Printer 100 is provided with image formation units 70K (black), 70Y (yellow), 70M (magenta), and 70C (cyan), transfer unit 80, and fixation unit 90, which are arranged along a medium conveyance path formed substantially in a letter-S shape, starting from media cassette 60, passing through conveyance rollers 62 and 63 and discharge rollers 64 and 65, and ending at discharged media stacker 66.
Media cassette 60 houses stacked sheets P as print media, and is detachably attached to a lower portion of printer 100. Feed roller 61 disposed above media cassette 60 picks up an uppermost one of sheets P housed in media cassette 60 and feeds it to the medium conveyance path.
Conveyance rollers 62 and 63 convey sheet P fed by feed roller 61 to transfer belt 82 while correcting the skew of sheet P.
Discharge rollers 64 and 65 grip and convey sheet P having passed fixation unit 90 and discharge sheet P to discharged media stacker 66 formed using the outer casing of printer 100.
Printer 100 according to this embodiment employs xerography as described earlier, and includes inside printer 100 image formation units 70K, 70Y, 70M, and 70C respectively corresponding to a black (K) toner, a yellow (Y) toner, a magenta (M) toner, and a cyan (C) toner. The image formation units 70K, 70Y, 70M, and 70C have the same configuration, with their only differences being the colors of the toners housed therein. Thus, only the components of image formation unit 70K are denoted by reference signs, and the alphabetical letters identifying image formation units 70K, 70Y, 70M, and 70C are omitted in the following description.
Image formation unit 70 includes photosensitive drum 71 as an electrostatic latent image carrier, charge roller 72 that uniformly charges the surface of photosensitive drum 71, cleaner blade 73 that removes toner left on the surface of photosensitive drum 71 having passed transfer roller 81 to be described later, development device 74 that develops the electrostatic latent image formed by LED head 50 to be described later on the surface of photosensitive drum 71 by attaching toner to the electrostatic latent image, forming a toner image, and toner cartridge 75 that supplies toner to development device 74.

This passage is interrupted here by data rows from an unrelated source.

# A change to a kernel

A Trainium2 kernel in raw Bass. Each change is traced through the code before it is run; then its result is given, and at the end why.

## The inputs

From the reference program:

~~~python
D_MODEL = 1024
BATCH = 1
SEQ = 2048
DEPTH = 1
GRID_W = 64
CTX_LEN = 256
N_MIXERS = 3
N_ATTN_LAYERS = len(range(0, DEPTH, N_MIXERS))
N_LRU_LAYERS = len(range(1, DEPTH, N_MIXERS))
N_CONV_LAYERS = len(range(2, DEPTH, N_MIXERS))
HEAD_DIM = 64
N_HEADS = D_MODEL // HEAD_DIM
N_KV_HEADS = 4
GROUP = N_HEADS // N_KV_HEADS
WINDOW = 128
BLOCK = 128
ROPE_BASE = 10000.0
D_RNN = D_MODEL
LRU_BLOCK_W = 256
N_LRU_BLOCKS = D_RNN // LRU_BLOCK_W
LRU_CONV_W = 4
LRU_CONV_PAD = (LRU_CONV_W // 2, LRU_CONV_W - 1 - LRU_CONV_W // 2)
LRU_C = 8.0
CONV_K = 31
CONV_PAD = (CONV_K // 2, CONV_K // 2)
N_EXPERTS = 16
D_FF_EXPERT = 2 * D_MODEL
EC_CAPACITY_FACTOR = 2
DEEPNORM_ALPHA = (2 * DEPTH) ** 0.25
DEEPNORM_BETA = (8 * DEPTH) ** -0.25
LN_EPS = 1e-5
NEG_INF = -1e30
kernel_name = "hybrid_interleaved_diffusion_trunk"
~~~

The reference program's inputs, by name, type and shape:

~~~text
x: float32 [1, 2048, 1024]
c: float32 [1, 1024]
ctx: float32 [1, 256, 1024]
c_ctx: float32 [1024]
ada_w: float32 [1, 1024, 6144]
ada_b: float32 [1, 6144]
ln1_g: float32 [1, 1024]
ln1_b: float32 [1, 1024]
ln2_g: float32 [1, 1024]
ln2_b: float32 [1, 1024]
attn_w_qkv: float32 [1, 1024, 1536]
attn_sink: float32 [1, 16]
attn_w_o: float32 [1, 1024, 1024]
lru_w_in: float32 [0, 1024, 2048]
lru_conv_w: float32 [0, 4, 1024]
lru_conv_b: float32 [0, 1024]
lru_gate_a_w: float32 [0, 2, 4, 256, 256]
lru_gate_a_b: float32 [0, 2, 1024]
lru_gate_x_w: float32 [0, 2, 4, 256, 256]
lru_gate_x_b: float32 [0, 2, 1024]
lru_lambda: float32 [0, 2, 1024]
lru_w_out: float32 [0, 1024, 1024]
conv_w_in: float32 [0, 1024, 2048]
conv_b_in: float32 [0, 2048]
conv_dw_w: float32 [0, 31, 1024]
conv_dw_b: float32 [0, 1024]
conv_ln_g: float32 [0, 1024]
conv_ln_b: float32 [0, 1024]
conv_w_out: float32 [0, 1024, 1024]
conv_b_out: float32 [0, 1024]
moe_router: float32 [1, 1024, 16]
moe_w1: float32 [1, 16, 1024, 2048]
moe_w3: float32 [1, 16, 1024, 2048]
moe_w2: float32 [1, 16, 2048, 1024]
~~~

Photosensitive drum 71 is formed by a conductive support and a photoconductive layer, and is, for example, an organic photosensitive device having charge generation layers and charge transportation layers alternately stacked as the photoconductive layer on a metallic shaft made of aluminum or the like as the conductive support. Photosensitive drum 71, while rotating in a predetermined direction, forms an electrostatic latent image based on light beams emitted by LED head 50.
Charge roller 72 is formed by, for example, a metallic shaft made of stainless steel or the like and semiconducting epichlorohydrin rubber. Charge roller 72 is in contact with photosensitive drum 71 with a predetermined pressure, and charges the surface of photosensitive drum 71 uniformly based on a charge bias applied by a high voltage source (not shown).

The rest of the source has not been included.